A decir verdad, por un año o quizás más, no supe que existiera ese lugar; y tal vez nunca lo hubiera sabido de no ser por un hechicero atardecer de otoño, de fines del otoño, un atardecer hecho para un poeta loco. Ocurrió cuando los cambiantes bosques de arces situados en la amplia cuenca a mis pies, perdido ya su primer tinte bermellón, humeaban sordamente, como pueblos en pavesas, las llamas expirando sobre su presa; según los rumores, aquel humo visto en el aire no era todo producto del veranillo de San Martín —que nunca se presentaba tan viciado, por suave que fuera—, sino que, en gran medida, lo traía el viento desde los lejanos bosques de Vermont, hacía semanas en fuego. No extrañe entonces que el cielo se mostrara ominoso como la caldera de Hécate;6 dos cazadores, al cruzar un rojo campo de trigo sarraceno en rastrojo, parecían el culpable Macbeth y el condenado Banquo. Y, muy hacia el sur, como correspondía por la estación, un sol ermitaño, cobijado en la cueva de Adulam,7 poco más hacía que, por reflejo indirecto de los débiles rayos lanzados desde las nubes a través del desfiladero de Simplón, pintar estático un pequeño y redondo lunar, de color rojo, en la pálida mejilla de las colinas noroccidentales. Atraía como una señal. Era un punto de resplandor en medio de las sombras.
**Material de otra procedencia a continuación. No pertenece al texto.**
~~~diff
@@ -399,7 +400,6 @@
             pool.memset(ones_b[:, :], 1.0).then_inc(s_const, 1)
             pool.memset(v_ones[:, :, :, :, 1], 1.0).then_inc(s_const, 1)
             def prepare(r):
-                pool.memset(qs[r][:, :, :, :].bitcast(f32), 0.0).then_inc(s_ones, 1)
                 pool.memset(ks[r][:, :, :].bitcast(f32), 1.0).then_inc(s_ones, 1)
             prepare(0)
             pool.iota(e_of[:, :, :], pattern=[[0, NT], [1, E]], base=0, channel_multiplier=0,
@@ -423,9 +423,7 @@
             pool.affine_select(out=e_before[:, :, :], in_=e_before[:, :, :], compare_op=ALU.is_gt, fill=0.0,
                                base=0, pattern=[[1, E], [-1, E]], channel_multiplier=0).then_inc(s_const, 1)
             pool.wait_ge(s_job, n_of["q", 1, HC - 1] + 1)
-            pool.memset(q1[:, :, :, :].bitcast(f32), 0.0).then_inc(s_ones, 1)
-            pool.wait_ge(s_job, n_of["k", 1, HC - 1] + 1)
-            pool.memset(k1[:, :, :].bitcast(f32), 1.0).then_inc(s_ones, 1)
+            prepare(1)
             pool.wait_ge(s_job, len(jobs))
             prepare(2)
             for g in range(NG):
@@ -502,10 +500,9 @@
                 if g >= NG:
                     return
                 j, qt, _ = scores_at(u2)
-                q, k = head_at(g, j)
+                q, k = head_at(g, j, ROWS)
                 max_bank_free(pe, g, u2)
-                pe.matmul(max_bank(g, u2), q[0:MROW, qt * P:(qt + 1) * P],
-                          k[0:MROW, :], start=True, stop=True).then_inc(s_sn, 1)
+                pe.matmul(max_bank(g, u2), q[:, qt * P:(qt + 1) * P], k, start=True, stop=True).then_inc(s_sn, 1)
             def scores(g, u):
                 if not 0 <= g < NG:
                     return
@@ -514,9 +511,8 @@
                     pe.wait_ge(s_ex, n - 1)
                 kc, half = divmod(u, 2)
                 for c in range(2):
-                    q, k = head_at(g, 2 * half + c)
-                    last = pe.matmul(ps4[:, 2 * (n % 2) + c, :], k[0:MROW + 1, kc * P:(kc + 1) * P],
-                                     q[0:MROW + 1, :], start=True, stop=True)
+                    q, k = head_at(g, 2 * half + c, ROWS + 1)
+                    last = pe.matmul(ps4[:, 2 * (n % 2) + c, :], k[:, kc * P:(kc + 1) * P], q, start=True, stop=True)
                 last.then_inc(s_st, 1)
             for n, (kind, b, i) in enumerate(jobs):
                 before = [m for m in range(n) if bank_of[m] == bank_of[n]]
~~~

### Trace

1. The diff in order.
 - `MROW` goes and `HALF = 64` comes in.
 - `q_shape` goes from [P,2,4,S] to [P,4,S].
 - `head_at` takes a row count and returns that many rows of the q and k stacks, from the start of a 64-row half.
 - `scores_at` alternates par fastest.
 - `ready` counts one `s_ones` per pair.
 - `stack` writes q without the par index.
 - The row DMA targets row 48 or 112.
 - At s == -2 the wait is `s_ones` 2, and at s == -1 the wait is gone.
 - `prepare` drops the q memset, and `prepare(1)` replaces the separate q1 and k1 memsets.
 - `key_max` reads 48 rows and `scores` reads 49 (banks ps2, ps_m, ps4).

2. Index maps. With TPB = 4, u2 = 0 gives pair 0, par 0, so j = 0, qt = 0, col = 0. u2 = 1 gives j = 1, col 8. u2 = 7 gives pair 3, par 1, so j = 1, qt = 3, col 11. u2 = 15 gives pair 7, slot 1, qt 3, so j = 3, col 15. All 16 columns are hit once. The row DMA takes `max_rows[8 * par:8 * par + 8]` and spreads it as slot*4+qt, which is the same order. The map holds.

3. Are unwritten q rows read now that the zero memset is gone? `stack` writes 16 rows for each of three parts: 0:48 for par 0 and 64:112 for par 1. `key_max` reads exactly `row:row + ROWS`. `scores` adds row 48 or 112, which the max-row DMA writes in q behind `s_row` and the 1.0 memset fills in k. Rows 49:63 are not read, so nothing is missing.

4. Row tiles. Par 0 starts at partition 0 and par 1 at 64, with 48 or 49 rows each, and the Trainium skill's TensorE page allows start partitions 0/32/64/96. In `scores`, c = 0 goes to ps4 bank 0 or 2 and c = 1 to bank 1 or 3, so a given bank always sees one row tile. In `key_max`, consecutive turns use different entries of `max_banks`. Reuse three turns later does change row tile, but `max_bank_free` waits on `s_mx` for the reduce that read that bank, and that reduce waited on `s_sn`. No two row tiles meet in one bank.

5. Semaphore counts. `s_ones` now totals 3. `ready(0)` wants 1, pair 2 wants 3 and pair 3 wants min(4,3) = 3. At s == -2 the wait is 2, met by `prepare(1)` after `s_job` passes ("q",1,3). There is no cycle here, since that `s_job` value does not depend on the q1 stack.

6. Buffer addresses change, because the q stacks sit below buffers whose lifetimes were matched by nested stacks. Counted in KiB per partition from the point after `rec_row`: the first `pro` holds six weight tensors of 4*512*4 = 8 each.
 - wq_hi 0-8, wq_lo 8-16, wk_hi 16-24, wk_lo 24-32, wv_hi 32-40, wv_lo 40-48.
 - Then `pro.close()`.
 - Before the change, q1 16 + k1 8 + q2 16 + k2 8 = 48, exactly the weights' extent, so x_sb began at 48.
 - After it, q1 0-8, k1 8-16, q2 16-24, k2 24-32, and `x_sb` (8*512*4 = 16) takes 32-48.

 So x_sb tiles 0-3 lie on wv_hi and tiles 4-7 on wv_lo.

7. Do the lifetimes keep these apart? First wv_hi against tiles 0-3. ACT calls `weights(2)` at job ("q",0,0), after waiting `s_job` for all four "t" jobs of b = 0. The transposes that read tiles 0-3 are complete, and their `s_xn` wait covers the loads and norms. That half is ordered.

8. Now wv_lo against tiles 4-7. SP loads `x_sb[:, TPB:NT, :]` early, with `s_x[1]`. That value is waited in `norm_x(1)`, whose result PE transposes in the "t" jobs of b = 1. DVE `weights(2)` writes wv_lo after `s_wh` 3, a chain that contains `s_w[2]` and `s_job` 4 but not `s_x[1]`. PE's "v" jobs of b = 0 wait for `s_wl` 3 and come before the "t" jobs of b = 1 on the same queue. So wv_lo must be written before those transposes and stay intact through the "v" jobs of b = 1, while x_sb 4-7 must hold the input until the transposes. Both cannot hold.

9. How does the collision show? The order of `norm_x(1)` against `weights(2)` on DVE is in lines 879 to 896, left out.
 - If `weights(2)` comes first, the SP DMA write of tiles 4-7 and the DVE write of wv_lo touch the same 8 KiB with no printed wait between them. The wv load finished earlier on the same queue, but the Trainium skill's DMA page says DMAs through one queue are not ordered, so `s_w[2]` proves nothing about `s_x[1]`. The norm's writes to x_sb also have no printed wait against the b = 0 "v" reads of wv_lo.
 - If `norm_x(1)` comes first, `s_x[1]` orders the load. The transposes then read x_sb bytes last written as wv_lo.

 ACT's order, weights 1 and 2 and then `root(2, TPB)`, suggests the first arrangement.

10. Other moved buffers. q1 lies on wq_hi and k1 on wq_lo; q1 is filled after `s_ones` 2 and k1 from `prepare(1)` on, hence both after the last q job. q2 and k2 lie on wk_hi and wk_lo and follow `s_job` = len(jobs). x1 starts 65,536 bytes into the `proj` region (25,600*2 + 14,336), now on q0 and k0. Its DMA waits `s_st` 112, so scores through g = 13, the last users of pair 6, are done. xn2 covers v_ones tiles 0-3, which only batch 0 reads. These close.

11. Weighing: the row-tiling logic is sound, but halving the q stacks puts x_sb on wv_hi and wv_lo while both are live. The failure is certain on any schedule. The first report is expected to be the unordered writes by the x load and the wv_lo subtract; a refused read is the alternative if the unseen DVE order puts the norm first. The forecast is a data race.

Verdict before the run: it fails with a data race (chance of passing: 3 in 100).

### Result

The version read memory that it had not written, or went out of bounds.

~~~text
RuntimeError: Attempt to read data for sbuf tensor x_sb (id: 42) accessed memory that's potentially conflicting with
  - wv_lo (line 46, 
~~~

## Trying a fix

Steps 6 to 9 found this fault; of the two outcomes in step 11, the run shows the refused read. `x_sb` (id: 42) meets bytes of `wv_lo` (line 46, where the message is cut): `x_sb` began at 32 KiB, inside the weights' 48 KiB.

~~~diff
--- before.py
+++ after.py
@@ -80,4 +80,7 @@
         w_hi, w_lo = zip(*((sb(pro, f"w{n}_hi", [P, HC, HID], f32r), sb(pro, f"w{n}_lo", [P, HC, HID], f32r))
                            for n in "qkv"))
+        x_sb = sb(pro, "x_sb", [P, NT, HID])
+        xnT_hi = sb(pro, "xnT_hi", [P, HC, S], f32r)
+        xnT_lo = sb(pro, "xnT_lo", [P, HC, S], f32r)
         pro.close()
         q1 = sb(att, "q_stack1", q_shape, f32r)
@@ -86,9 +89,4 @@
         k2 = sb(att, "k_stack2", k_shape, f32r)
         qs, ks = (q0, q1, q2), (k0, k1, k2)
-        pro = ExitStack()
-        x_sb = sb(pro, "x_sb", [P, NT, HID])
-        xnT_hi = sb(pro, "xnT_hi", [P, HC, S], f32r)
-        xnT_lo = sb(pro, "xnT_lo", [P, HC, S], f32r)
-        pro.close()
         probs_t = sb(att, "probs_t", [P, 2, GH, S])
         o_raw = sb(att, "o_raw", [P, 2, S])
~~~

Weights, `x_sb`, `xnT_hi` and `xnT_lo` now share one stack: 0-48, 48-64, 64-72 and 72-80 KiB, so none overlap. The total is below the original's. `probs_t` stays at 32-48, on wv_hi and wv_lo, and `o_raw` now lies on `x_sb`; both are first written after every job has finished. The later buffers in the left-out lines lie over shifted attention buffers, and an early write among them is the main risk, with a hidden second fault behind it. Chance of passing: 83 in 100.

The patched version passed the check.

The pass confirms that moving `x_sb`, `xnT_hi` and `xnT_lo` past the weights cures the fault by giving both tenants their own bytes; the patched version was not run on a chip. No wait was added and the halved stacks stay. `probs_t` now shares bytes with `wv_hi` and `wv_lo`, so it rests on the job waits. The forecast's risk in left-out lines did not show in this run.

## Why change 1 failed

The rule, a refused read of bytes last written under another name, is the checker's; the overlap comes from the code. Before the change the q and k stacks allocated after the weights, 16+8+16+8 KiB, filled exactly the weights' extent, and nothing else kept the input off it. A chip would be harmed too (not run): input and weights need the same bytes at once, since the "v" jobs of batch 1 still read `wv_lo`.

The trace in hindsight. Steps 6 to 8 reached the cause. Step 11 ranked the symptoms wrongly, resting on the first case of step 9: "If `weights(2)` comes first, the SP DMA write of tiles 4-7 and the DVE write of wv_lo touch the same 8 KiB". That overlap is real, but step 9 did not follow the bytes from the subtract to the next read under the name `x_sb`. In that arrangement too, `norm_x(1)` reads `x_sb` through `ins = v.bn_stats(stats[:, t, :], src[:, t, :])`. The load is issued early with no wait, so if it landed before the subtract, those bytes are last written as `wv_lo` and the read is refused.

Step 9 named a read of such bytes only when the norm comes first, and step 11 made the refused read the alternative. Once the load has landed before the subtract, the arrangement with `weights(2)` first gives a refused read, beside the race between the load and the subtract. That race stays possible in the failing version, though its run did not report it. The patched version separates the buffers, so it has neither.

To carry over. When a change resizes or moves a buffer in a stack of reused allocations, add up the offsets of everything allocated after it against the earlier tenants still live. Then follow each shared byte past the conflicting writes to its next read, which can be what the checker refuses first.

Allí hay unas hadas, pensé; un ruedo mágico donde las hadas danzan.

Pasó el tiempo. Al siguiente mayo, tras una lluvia ligera caída en las montañas —un breve aguacero vuelto isla en los mares brumosos de la luz solar; una lluvia lejana (y en ocasiones había dos y tres y hasta cuatro de ellas, visibles a la vez en distintos lugares) de las que me gusta mirar desde el porche, y no esas tormentas llenas de truenos que en el pasado me atraían, que envuelven al viejo Greylock como a un Sinaí, haciéndonos pensar que el atezado Moisés estuviera trepando por él entre arbustos de cicuta achicharrados; tras esa lluvia ligera, decía yo, vi un arco iris cuyo extremo más lejano descansaba justo donde, el verano anterior, notara el lunar. Allí hay unas hadas, pensé, recordando a la vez que los arco iris hacen florecer y que, si se llega a su comienzo, una bolsa de oro nos volverá ricos. Ojalá estuviera donde comienza ese arco iris, pensé. Y en nada disminuyó mi deseo cuando, por primera vez, noté en el flanco de la montaña lo que parecía un valle pequeño o una gruta; fuera lo que fuere, brillaba como las minas de Potosí cuando se lo veía a través del arco iris. Un vecino prosaico afirmó que se trataba de algún viejo granero, abandonado, su costado caído y como fondo la cuesta. Sin haber estado allí nunca, supe que se equivocaba. A los pocos días, un amanecer alegre hizo brillar una chispa dorada en aquel mismo punto. Tan viva era la chispa, que sólo un trozo de cristal parecía capaz de producirla. Entonces el edificio —si, después de todo, tal era— no podía ser un granero y, mucho menos, encontrarse abandonado, con una paja de heno rancio echando moho en él por diez años. No, de ser algo construido por mano mortal, debía tratarse de una cabaña, quizá vacía y desmantelada, pero aquella primavera misma reparada y provista de vidrios de un modo mágico.

Un mediodía, otra vez en esa misma dirección, noté, sobre los borrosos remates de la verdura dispuesta en terrazas, un brillo mayor, como el de un escudo de plata puesto al sol por encima de la cabeza de una persona acuclillada; ese brillo, nos ha enseñado la experiencia en casos similares, proviene necesariamente de un edificio recién tejado. Aquello me aseguró que la lejana cabaña en tierra de hadas había sido ocupada hacía poco.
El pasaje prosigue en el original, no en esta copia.